(Beginning of DATA SECTION)
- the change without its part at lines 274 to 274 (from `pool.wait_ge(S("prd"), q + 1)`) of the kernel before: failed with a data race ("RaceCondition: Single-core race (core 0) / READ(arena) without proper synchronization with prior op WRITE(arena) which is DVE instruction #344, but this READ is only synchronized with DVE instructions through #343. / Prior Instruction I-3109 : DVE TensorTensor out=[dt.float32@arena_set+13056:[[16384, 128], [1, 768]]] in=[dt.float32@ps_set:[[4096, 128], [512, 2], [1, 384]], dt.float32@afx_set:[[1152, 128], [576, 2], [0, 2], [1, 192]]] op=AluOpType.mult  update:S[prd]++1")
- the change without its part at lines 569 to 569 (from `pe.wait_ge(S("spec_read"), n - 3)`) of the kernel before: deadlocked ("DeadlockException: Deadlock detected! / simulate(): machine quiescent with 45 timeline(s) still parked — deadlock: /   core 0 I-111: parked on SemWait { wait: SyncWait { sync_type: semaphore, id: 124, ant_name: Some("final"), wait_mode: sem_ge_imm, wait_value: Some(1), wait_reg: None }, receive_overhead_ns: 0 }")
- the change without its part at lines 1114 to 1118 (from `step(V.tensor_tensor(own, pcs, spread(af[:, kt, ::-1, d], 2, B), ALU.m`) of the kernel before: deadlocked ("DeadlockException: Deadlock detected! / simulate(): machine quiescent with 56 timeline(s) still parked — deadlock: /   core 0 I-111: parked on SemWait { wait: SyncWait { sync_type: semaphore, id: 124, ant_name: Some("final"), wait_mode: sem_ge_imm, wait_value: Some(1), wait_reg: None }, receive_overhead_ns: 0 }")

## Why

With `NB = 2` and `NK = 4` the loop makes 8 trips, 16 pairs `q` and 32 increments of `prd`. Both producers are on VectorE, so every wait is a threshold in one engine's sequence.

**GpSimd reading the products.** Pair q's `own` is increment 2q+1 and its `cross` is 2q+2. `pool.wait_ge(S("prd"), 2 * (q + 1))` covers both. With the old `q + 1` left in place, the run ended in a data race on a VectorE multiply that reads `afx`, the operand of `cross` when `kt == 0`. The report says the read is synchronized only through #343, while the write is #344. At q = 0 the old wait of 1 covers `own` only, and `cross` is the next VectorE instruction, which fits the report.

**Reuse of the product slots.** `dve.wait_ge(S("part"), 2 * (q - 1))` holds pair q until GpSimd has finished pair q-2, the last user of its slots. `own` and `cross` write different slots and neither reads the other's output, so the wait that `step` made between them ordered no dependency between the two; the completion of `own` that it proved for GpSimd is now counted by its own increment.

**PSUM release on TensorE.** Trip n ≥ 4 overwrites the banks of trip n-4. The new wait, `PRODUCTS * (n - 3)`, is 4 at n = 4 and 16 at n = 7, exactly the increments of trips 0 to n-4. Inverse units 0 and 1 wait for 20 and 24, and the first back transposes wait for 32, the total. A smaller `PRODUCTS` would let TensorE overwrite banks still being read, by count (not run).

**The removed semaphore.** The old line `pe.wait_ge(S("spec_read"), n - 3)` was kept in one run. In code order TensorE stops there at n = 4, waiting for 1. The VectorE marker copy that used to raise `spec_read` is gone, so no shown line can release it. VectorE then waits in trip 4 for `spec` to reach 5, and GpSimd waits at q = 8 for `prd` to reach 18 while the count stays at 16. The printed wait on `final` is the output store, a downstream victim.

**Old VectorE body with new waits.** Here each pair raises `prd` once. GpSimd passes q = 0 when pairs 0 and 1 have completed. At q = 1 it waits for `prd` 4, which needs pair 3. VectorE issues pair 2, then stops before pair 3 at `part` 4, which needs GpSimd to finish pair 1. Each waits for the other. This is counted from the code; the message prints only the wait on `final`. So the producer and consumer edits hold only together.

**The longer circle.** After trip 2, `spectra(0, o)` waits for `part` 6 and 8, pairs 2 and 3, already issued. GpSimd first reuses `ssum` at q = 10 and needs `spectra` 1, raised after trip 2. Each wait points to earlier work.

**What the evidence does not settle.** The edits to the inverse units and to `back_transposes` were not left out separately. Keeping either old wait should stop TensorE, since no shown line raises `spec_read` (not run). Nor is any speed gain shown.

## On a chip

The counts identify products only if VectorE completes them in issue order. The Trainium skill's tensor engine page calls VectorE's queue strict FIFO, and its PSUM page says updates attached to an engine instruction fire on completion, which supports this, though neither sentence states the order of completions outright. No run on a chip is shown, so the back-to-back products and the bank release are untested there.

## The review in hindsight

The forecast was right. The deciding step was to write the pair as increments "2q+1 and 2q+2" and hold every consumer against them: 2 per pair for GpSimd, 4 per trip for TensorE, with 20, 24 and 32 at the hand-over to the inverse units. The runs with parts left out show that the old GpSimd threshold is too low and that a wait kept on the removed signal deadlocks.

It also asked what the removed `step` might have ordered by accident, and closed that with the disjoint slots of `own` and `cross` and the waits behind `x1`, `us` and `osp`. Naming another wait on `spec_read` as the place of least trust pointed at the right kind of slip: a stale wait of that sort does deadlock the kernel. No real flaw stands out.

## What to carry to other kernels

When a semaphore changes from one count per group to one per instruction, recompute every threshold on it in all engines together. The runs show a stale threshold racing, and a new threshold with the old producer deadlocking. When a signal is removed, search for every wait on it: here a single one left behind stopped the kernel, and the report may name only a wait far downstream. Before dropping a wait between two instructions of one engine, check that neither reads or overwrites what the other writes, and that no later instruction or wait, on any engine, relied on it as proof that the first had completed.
(End of DATA SECTION)
(Beginning of DATA SECTION)
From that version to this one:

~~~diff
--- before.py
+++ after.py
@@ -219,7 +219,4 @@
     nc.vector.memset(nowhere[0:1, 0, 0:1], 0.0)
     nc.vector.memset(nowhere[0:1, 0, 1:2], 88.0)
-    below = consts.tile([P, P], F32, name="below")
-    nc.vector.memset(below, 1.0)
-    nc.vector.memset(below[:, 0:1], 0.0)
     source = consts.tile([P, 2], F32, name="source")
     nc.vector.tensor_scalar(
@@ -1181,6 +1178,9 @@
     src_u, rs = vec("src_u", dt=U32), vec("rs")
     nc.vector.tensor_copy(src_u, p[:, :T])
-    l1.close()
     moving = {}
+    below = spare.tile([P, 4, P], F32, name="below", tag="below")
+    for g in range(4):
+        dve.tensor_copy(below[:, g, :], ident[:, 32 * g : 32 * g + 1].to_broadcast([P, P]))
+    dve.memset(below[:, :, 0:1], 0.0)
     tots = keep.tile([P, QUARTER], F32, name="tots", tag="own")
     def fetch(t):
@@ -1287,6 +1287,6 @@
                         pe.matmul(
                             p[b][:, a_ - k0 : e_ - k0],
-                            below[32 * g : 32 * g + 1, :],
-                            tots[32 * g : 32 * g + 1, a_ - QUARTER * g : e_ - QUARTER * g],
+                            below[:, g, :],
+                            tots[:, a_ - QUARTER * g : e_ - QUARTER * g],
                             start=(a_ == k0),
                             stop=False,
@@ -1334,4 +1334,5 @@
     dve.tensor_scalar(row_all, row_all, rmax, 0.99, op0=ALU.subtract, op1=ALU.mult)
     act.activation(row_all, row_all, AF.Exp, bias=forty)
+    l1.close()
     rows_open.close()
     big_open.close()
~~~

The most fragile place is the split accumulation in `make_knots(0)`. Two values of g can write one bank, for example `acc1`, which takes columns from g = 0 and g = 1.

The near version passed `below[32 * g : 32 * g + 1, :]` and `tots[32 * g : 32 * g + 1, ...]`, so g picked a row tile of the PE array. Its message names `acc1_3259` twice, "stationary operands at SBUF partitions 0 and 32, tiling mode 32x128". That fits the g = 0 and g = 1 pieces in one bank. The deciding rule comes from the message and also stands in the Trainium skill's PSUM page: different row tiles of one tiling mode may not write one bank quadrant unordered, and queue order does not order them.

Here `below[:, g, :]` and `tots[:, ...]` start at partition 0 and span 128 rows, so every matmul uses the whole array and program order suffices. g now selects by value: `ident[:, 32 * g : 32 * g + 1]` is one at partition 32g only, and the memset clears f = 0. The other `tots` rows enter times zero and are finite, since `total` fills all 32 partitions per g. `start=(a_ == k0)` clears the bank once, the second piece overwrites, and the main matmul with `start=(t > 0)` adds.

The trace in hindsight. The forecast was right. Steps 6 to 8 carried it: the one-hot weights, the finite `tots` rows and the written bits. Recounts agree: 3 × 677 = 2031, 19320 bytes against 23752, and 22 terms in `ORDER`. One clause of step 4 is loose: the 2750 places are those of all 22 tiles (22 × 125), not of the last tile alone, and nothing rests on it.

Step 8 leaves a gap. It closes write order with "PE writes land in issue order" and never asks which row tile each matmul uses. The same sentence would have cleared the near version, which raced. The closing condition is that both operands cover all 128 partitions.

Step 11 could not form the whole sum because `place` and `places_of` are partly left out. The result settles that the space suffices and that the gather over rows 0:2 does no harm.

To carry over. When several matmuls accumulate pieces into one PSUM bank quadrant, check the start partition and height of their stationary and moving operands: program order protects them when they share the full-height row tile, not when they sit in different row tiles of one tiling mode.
(End of DATA SECTION)
(Beginning of DATA SECTION)
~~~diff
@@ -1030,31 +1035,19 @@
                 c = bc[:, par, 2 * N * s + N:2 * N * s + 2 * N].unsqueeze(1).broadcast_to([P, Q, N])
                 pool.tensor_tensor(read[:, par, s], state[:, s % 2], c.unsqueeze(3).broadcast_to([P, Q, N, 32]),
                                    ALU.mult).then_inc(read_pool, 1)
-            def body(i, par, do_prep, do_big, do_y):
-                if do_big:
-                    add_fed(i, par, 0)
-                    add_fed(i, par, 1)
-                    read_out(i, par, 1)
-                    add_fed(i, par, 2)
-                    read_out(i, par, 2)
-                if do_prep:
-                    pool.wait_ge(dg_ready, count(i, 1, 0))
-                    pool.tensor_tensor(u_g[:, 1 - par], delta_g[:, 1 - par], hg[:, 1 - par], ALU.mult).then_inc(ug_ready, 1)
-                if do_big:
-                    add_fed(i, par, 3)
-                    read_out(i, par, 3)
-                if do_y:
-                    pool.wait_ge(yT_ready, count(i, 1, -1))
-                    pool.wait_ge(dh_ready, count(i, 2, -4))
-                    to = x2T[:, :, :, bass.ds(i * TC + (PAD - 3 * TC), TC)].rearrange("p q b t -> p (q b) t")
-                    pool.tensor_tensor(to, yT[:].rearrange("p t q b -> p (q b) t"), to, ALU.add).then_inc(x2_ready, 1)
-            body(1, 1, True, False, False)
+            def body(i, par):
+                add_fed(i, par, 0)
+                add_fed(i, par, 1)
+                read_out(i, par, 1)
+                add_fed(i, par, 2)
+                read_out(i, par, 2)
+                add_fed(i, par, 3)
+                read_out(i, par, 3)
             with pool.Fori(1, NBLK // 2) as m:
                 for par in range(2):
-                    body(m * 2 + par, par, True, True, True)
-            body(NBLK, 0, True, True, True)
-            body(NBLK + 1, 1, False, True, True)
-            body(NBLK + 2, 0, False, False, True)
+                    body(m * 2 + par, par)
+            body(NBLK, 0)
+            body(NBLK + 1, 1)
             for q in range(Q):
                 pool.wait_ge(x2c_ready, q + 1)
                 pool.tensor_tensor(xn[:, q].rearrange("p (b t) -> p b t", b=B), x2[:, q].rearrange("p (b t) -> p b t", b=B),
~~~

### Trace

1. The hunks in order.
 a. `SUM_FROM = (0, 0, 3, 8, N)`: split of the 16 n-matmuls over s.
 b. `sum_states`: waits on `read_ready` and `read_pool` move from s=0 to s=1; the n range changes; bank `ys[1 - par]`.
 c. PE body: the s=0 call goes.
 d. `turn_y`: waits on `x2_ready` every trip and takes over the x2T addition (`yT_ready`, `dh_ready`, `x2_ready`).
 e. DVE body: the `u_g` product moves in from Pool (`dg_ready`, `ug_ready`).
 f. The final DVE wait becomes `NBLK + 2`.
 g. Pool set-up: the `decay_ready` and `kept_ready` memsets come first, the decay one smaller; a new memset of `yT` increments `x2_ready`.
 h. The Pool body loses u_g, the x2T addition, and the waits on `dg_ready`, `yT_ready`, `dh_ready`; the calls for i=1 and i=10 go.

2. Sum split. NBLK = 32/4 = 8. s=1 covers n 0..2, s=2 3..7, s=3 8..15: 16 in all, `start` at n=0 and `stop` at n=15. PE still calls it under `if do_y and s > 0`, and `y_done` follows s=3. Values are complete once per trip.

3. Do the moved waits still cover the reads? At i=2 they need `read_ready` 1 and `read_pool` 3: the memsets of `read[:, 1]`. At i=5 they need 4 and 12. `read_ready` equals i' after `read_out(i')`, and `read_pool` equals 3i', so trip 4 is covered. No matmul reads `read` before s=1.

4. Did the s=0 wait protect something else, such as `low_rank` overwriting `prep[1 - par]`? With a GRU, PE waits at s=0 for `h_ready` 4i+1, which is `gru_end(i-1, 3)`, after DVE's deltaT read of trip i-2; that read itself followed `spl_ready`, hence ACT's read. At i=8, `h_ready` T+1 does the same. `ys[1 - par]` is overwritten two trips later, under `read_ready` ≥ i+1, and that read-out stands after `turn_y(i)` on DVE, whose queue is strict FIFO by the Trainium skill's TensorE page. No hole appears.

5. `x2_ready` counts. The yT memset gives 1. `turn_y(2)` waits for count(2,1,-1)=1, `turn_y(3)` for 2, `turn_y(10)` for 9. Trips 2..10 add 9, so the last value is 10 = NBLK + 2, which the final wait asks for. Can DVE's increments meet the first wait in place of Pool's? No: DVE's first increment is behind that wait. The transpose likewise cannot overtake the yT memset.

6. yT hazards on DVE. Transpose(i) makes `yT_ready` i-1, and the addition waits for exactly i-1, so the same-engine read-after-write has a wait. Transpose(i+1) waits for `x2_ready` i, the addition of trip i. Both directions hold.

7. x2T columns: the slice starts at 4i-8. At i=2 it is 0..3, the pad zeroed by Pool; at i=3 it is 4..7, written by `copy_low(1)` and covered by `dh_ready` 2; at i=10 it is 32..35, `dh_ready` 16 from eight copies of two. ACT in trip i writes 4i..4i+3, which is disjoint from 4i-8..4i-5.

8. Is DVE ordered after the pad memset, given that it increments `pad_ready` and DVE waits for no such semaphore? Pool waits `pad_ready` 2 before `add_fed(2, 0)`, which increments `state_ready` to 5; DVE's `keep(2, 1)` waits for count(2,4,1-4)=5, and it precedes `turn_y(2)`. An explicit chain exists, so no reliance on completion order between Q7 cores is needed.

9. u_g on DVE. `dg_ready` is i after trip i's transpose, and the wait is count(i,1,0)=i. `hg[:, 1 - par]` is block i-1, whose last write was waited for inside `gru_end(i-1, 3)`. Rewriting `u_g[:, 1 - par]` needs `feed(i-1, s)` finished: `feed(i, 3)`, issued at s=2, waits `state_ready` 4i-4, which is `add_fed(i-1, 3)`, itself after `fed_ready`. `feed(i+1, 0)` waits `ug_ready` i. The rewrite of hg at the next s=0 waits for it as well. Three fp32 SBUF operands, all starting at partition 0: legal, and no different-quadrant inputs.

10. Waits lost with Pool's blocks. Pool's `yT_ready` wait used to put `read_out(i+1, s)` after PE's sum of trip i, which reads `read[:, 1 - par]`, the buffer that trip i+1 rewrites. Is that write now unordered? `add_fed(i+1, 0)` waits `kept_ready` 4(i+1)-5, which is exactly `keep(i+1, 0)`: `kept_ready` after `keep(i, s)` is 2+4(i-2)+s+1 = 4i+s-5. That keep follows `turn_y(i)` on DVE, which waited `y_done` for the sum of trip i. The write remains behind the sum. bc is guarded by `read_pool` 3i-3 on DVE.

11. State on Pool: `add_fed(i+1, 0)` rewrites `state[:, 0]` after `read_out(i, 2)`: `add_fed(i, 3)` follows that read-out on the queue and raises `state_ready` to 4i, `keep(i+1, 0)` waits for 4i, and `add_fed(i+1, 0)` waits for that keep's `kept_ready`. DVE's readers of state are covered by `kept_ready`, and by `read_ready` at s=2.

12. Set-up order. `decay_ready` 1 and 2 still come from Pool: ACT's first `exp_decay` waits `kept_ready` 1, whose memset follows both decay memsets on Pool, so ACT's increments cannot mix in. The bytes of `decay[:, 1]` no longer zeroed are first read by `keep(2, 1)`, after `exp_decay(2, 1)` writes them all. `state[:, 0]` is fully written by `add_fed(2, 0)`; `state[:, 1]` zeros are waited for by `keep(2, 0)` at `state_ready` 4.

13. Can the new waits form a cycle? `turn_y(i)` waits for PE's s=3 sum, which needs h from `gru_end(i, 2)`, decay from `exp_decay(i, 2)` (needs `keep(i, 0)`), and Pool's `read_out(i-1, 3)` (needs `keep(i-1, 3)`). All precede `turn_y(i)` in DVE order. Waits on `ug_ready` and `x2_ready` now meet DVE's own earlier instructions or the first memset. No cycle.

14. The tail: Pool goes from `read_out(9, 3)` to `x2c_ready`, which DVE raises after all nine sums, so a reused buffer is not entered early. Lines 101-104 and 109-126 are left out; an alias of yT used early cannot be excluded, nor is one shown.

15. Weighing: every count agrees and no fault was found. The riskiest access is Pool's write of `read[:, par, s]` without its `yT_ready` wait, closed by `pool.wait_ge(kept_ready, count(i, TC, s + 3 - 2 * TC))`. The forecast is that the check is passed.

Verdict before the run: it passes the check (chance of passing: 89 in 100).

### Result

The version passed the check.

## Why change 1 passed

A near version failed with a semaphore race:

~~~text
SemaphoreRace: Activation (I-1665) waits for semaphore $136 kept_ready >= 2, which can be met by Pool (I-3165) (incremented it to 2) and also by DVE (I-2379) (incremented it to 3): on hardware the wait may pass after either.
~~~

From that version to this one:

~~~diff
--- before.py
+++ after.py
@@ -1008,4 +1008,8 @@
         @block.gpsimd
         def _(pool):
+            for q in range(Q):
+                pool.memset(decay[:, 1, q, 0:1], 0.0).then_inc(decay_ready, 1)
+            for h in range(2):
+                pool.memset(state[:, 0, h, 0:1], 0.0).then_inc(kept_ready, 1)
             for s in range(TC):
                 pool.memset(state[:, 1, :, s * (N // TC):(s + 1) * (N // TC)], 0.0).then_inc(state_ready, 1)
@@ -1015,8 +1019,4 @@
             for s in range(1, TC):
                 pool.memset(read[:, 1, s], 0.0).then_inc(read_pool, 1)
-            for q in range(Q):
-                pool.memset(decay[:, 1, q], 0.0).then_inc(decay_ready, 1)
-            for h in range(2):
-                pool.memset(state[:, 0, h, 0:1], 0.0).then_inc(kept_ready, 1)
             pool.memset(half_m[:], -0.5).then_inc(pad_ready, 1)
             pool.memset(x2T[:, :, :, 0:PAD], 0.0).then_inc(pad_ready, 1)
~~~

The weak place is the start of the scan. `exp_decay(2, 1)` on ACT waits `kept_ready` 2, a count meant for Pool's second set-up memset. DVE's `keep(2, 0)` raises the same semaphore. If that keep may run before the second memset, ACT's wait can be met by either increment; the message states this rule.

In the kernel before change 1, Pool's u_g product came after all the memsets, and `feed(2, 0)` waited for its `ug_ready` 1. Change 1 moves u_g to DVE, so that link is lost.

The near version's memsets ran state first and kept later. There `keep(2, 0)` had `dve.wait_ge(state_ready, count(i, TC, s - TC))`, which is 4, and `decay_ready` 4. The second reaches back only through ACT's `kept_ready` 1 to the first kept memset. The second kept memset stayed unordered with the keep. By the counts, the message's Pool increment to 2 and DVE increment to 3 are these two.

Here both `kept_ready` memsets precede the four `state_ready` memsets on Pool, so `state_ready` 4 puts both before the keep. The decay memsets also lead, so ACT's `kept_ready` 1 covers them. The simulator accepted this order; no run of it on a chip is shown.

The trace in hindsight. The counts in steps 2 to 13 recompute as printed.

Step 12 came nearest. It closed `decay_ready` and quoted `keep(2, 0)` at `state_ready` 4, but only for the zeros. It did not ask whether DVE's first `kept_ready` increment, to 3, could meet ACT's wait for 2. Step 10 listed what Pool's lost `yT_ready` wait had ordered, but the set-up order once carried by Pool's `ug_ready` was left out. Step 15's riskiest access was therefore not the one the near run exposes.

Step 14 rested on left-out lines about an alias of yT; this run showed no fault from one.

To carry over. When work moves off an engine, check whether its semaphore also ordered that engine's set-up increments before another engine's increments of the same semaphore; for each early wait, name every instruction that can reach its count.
(End of DATA SECTION)
▶ [DIRECTIONS]: Your task is to restate, word for word, only those lines above that fall between the line holding "every trip and" and the line holding "3. Do the moved", inclusive.

▶ [WORKED SOLUTION]:
 d. `turn_y`: waits on `x2_ready` every trip and takes over the x2T addition (`yT_ready`, `dh_ready`, `x2_ready`).
 e. DVE body: the `u_g` product moves in from Pool (`dg_ready`, `ug_ready`).
 f. The final DVE wait becomes `NBLK + 2`.
 g. Pool set-up: the `decay_ready` and `kept_ready` memsets come first, the decay one smaller; a new memset of `yT` increments `x2_ready`.
 h. The Pool body loses u_g, the x2T addition, and the waits on `dg_ready`, `yT_ready`, `dh_ready`; the calls for i=1 and i=10 go.

2. Sum split. NBLK = 32/4 = 8. s=1 covers n 0..2, s=2 3..7, s=3 8..15: 16 in all, `start` at n=0 and `stop` at n=15. PE still calls it under `if do_y and s > 0`, and `y_done` follows s=3. Values are complete once per trip.

3. Do the moved waits still cover the reads? At i=2 they need `read_ready` 1 and `read_pool` 3: the memsets of `read[:, 1]`. At i=5 they need 4 and 12. `read_ready` equals i' after `read_out(i')`, and `read_pool` equals 3i', so trip 4 is covered. No matmul reads `read` before s=1.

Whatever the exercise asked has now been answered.